We’re more right than them.” He shrugged helplessly. “We believe in
freedom. And your dad believed in it.”
Plath found her gaze drawn away from the desperate, sad Nijinsky to the seemingly eternally, organically sad Anya.
Anya said, “I love Vincent. Maybe you can save him. I cannot, but
maybe you can.”
“He wired you,” Plath said, somewhere between scorn and pleading.
Anya made a helpless gesture with her hands. “And your friend,
Keats, did he wire you? He is in your head.”
The idea shocked Plath. No way. No.
Anya said, “Listen, I am not saying he did. I don’t think he did.

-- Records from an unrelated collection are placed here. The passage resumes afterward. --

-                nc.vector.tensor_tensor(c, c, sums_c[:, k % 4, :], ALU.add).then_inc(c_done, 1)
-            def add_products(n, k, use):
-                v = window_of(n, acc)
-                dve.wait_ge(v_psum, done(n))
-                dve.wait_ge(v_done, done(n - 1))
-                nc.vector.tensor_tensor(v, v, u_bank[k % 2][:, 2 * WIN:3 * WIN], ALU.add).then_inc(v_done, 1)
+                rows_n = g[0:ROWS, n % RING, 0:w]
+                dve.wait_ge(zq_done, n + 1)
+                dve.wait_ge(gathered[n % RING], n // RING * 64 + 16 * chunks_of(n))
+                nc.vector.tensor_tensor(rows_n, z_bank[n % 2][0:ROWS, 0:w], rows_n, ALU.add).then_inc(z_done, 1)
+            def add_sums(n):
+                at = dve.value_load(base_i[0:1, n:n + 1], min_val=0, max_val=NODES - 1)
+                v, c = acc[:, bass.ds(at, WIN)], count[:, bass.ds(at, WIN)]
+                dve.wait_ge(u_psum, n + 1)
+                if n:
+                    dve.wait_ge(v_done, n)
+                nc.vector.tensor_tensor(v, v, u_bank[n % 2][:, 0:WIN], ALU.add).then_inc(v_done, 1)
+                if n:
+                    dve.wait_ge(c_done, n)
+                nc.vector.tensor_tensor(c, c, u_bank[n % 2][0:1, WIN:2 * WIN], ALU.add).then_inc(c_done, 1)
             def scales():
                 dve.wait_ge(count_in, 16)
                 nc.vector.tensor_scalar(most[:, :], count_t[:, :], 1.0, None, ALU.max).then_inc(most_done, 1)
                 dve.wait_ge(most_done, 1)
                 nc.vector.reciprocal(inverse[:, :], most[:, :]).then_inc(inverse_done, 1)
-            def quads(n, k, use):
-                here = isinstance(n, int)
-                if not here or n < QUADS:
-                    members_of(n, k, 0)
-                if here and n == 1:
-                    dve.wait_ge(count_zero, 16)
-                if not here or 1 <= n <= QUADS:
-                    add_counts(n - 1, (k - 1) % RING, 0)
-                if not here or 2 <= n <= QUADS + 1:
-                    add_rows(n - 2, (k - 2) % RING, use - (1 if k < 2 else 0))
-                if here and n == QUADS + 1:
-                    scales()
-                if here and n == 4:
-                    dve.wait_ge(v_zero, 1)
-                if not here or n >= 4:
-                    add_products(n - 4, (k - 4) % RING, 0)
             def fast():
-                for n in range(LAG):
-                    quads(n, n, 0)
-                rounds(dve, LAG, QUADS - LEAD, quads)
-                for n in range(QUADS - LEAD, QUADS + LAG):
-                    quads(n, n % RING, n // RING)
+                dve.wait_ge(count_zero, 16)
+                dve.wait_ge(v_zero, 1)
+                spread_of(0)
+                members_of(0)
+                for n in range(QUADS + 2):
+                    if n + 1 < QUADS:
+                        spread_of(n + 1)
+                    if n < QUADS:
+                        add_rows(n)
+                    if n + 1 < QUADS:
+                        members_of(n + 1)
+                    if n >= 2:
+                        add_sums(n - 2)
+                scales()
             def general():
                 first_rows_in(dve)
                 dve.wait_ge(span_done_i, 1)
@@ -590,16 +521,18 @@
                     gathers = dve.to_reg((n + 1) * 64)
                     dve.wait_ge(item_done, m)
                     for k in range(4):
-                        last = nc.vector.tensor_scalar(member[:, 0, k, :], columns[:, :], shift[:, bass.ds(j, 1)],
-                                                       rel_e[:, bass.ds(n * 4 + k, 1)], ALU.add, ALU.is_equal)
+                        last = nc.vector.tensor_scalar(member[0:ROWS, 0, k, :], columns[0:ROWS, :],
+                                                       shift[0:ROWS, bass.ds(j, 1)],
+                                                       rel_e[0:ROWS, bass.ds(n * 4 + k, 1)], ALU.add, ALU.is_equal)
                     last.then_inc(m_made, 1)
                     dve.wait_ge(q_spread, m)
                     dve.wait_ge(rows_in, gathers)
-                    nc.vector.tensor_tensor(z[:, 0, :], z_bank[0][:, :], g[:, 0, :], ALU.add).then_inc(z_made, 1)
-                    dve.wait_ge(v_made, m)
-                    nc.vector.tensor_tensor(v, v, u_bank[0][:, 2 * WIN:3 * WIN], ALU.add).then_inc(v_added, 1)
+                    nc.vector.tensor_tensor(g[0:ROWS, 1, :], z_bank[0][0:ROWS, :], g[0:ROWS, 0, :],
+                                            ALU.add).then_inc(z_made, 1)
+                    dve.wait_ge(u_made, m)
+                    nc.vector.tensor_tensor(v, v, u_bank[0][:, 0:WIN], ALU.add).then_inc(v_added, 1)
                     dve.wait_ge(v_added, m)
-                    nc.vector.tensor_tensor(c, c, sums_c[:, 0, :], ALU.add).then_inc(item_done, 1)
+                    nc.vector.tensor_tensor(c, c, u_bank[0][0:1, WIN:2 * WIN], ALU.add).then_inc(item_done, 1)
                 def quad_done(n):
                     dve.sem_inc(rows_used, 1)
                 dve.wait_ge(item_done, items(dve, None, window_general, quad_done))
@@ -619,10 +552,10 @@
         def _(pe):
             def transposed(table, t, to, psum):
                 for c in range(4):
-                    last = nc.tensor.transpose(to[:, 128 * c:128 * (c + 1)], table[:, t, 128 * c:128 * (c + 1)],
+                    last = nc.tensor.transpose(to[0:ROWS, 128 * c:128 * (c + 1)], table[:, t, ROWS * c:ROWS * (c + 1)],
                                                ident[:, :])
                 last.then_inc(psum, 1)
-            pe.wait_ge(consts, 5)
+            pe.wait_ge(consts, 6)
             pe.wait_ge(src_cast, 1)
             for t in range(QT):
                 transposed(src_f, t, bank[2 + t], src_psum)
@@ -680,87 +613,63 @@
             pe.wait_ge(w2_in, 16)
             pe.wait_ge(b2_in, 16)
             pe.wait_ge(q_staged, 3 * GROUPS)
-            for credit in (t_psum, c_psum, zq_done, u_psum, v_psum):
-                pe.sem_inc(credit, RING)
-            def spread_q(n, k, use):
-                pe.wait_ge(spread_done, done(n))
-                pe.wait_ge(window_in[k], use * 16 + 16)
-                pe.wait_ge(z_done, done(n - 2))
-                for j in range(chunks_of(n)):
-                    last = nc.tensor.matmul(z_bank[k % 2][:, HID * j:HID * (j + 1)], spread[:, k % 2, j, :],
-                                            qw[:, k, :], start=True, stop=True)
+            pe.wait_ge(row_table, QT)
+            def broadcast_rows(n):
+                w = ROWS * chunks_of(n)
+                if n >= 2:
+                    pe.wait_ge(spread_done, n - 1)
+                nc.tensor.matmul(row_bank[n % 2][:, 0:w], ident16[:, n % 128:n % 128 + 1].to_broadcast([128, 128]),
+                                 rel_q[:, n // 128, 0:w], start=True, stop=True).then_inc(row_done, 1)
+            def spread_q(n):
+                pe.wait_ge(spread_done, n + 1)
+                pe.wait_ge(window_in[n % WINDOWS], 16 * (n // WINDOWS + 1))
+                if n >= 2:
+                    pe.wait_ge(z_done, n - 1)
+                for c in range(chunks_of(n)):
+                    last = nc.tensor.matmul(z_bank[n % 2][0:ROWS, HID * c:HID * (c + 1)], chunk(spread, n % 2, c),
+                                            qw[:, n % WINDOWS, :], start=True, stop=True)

But you care for him. Because you like his face. Because you think he
is attractive or funny or smart …What is the difference?” She shook
her head impatiently. “What is the difference?”

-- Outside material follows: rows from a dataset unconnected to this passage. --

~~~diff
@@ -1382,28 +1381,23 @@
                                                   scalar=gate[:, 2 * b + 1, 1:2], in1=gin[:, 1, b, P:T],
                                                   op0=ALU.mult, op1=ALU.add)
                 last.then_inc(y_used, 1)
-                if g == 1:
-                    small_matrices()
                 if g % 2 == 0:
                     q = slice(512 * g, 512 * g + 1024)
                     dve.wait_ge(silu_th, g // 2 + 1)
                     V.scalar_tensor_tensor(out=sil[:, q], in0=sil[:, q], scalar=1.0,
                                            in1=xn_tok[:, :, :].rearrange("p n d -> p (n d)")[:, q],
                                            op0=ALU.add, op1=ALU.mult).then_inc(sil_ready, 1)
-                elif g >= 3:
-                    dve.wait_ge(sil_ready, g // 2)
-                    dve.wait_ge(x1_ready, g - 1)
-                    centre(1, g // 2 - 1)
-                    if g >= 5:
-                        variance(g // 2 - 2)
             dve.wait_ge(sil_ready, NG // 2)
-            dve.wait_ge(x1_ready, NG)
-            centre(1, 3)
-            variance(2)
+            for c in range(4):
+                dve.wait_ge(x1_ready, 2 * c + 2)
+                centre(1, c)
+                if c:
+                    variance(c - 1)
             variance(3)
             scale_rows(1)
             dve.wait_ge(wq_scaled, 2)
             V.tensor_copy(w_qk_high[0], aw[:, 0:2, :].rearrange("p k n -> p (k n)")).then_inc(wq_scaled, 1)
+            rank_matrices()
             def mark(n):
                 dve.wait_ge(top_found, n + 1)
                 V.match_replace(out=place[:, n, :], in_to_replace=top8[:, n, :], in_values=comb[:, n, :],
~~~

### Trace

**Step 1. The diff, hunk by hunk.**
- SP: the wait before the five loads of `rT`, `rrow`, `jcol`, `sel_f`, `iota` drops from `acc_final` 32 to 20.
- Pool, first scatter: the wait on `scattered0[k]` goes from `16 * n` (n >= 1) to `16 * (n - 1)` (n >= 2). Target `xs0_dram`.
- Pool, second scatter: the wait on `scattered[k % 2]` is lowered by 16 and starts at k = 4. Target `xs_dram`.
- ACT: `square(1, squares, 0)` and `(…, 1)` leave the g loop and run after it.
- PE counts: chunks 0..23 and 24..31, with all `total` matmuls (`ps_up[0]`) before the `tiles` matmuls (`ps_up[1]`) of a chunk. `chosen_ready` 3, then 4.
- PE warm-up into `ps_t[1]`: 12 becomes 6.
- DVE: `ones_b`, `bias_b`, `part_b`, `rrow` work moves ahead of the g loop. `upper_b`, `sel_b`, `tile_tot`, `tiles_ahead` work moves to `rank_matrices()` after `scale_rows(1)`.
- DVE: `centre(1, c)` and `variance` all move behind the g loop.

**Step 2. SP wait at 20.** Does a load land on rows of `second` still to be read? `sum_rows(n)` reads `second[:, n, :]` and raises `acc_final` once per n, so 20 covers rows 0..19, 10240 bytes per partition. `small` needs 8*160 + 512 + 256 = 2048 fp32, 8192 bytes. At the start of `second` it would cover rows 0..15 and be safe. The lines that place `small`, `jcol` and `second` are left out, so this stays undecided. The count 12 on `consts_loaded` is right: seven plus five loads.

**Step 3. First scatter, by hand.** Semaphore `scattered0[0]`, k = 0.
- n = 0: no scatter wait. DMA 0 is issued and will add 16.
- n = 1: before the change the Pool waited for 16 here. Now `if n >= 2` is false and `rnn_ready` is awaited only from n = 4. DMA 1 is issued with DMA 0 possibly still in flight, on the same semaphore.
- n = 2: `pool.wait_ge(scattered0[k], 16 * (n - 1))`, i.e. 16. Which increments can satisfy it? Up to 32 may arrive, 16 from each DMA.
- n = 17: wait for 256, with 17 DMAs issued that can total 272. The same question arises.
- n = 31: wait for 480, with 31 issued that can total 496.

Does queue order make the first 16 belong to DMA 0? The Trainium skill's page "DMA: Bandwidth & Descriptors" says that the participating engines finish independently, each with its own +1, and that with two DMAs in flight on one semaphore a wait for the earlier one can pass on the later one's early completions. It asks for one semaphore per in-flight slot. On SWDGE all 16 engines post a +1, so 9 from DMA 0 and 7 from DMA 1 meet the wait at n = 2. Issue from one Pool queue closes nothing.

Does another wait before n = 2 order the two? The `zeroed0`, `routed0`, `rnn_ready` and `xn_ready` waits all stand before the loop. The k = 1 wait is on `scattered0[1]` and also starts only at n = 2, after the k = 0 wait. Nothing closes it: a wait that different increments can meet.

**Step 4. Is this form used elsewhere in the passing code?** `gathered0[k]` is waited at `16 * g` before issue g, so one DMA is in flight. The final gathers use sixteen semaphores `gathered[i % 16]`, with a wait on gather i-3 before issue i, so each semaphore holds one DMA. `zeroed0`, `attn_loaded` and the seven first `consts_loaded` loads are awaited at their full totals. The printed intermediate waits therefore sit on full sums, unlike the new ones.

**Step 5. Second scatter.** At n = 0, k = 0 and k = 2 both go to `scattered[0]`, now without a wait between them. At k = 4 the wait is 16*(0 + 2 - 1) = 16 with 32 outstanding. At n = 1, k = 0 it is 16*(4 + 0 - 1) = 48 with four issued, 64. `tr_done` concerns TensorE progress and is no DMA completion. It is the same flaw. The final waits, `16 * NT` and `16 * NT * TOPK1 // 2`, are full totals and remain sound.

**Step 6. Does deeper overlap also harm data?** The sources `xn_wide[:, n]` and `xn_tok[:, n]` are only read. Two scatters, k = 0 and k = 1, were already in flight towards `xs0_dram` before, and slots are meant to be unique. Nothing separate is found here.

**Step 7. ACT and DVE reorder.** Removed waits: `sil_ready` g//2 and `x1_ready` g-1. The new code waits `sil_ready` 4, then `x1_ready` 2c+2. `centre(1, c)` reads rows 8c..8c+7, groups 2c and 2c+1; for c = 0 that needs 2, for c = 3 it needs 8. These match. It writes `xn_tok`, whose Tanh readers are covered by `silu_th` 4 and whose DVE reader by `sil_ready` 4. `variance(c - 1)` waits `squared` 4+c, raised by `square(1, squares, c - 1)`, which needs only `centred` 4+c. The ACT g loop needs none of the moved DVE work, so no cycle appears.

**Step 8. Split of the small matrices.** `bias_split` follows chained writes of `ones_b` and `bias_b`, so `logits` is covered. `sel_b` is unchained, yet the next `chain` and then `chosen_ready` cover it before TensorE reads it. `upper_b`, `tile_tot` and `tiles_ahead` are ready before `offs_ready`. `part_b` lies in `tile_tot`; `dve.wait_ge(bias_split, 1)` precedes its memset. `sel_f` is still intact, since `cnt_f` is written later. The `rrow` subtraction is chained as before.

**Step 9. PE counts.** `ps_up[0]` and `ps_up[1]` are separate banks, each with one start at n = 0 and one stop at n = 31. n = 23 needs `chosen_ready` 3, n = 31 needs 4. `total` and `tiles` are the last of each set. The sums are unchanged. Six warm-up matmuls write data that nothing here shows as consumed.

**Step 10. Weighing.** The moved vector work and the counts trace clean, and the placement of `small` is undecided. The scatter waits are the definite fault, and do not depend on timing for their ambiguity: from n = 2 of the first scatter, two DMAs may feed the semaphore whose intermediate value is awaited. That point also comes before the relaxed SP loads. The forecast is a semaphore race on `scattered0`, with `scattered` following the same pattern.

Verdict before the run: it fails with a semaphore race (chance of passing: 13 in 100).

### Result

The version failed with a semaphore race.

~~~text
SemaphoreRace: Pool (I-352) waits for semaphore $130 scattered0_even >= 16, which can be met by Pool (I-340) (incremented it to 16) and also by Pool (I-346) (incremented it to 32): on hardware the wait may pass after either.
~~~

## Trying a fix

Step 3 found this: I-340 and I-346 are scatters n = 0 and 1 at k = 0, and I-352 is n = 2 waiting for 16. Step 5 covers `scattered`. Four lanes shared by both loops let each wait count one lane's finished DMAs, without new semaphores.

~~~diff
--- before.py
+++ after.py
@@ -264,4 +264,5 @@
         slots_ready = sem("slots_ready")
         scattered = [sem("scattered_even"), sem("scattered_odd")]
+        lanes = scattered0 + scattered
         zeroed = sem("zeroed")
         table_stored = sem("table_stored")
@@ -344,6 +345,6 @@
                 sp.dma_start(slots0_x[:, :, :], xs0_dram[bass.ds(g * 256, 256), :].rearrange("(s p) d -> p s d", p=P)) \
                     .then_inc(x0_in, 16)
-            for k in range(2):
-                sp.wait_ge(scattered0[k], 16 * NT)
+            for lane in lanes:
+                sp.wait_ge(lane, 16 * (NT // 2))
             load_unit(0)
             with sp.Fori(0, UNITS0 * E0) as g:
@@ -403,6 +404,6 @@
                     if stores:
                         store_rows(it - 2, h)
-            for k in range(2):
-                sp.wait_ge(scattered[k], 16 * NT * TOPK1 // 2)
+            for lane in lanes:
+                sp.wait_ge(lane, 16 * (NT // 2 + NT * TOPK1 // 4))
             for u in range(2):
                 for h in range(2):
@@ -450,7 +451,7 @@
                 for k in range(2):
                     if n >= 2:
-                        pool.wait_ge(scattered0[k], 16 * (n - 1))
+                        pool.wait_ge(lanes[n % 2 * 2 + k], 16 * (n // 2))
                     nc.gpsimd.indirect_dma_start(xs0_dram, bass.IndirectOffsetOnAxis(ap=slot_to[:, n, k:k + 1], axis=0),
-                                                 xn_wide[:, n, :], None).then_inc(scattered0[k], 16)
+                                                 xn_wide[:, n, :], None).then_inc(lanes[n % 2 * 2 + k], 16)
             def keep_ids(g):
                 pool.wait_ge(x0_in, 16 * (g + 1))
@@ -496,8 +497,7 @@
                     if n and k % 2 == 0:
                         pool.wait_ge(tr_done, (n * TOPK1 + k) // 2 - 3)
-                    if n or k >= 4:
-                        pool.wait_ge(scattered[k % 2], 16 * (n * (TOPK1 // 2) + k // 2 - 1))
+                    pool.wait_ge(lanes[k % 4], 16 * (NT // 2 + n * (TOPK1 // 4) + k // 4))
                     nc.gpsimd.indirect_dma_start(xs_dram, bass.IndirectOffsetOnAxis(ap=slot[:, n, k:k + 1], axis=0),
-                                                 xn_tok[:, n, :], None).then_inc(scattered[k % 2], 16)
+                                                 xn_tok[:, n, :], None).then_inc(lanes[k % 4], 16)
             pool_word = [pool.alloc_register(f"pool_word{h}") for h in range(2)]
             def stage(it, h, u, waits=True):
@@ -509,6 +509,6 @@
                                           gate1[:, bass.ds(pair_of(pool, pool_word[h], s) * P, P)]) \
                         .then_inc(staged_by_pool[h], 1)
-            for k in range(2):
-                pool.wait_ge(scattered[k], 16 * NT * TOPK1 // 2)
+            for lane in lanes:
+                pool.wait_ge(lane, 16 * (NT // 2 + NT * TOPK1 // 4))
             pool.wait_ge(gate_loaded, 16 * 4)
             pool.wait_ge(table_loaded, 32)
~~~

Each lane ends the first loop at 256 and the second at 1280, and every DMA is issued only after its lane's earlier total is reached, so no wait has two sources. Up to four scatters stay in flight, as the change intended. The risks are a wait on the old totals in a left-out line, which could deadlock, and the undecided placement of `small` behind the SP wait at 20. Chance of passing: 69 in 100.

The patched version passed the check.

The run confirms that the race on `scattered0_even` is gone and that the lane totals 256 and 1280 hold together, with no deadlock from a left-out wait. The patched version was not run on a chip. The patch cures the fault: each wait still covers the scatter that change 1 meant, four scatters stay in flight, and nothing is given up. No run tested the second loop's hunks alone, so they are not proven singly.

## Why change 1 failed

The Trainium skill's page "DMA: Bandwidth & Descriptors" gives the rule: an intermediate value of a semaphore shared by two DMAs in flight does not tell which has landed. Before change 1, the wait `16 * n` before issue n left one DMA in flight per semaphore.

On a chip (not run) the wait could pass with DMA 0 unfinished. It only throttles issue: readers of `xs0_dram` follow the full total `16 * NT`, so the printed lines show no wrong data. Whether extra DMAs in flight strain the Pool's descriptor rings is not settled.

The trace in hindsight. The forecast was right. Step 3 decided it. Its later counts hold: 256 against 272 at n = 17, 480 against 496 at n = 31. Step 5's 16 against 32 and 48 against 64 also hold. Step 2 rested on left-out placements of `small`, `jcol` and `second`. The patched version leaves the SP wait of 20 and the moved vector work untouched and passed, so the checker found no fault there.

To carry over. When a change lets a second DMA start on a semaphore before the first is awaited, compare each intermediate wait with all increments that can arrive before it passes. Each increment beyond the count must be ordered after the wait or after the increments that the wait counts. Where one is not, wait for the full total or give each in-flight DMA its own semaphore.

“The difference is what this war is about,” Nijinsky said. He was
reluctant, but he couldn’t stop himself; he couldn’t let it go by that
there was some equivalency between genuine, real, honest emotions
and the man-made results of nanobot or biot rewiring. “It’s about free
will.”
Plath made a sound of disbelief. “Maybe we should get off this
philosophy because it’s going in circles. Just tell me why we are in
such a hurry with Vincent.”
“Because we are talking about taking on Bug Man inside his own
brain. If we take him down and do it without the rest of Armstrong
finding out …Their most trusted soldier would be ours. And we could
wire …unwire …the president.”
“You don’t think that you, me, Keats, Wilkes—the four of us
together—could take on Bug Man?” Plath asked.

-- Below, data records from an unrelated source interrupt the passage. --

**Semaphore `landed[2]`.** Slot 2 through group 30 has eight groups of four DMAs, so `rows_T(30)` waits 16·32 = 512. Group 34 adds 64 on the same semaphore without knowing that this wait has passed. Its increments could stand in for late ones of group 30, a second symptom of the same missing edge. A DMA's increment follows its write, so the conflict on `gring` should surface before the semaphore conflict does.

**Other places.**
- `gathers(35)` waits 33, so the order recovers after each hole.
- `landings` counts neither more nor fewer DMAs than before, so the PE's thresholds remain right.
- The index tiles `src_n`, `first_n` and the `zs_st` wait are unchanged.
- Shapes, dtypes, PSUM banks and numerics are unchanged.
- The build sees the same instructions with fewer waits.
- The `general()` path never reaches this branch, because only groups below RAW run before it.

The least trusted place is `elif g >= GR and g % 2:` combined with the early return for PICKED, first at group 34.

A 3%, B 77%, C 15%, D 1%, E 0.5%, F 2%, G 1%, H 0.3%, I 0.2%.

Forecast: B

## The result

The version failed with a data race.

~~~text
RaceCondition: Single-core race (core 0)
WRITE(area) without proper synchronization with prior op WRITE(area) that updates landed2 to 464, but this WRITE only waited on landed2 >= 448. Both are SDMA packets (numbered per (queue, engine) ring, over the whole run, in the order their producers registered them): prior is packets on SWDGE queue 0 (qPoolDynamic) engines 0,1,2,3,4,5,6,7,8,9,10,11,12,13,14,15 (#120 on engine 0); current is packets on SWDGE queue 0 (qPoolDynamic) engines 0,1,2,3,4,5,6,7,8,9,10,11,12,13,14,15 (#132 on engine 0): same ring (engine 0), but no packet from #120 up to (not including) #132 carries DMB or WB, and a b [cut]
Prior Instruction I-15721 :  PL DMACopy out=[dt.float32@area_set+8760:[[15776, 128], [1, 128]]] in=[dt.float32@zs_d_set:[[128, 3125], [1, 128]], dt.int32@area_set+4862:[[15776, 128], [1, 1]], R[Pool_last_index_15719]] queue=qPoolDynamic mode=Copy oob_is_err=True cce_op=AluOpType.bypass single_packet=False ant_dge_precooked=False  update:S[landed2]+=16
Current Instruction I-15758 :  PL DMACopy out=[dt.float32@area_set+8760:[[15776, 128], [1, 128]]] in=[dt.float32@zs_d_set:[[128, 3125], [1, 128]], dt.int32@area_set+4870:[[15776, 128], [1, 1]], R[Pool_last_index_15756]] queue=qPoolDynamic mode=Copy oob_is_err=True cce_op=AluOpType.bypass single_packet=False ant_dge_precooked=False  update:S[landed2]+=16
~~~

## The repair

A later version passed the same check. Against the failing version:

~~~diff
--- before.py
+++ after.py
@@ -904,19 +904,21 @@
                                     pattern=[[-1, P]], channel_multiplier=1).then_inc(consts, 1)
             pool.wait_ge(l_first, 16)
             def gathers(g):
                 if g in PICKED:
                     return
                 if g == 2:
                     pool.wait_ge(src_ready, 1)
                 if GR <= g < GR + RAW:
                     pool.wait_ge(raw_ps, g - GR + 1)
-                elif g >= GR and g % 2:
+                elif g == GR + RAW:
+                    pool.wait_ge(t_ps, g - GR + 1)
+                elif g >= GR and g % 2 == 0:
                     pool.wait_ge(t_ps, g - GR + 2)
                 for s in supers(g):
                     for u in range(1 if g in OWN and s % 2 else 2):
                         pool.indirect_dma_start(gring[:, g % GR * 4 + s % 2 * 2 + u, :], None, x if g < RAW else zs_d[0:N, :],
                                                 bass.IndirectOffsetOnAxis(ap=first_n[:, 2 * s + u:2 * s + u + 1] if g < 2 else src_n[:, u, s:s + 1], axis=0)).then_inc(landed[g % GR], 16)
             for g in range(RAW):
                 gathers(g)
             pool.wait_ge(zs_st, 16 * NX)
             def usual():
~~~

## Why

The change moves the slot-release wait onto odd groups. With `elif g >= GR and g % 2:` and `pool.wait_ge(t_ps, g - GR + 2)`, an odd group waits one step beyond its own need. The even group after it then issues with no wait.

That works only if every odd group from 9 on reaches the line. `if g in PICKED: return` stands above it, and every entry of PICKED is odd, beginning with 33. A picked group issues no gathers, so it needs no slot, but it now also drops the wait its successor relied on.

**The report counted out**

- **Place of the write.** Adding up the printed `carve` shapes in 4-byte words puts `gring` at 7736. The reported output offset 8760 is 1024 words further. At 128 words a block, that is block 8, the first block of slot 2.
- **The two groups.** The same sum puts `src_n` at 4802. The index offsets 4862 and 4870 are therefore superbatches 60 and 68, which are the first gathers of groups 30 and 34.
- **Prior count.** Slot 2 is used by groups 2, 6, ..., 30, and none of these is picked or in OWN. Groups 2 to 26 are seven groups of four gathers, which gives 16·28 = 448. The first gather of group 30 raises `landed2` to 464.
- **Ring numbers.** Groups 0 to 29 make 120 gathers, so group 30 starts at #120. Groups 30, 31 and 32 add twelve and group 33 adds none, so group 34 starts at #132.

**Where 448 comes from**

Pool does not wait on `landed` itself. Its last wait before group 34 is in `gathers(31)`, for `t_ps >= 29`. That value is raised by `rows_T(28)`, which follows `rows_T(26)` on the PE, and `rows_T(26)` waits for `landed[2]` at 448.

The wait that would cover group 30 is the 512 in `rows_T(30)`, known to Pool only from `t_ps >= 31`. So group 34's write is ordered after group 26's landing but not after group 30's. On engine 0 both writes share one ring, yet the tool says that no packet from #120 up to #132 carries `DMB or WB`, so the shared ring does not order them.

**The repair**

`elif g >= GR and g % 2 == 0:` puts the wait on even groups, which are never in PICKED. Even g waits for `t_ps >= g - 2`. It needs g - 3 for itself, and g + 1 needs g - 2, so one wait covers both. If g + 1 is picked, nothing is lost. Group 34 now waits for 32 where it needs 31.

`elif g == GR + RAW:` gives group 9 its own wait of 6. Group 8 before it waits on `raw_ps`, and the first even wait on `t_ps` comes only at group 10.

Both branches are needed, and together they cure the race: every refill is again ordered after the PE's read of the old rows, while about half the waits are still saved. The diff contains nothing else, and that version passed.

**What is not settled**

“Put us on a number line,” Nijinsky said. “One to ten, in terms
of skills as a twitcher. I’ll start with myself. I’m a three. Wilkes is
no better, she’s brave, but she’s still a three. You, Plath? You’re an
unknown. You haven’t really been tested. Keats has talent, and he
may be as good as Bug Man some day. But Bug Man has the experience. You’re not getting the math right: Bug Man is the best. He’s a
ten out of ten. If we all four go against him, all he has to do is make
one kill against each of us.” He held up a single, manicured finger. “One kill and we’re done. That’s our weakness. All four of us at
once? We’d be giving Bug Man a chance to wipe out our whole cell
in a single fight.”
“Even if I can somehow help Vincent,” Plath said, “what makes
you think Vincent can beat Bug Man this time around?”
“He will also have the new biot. Faster, stronger, better armed,”
Anya said. “We’re going to grow one for him.”
“Also, we have no choice,” Nijinsky said. “It’s Vincent or we lose.”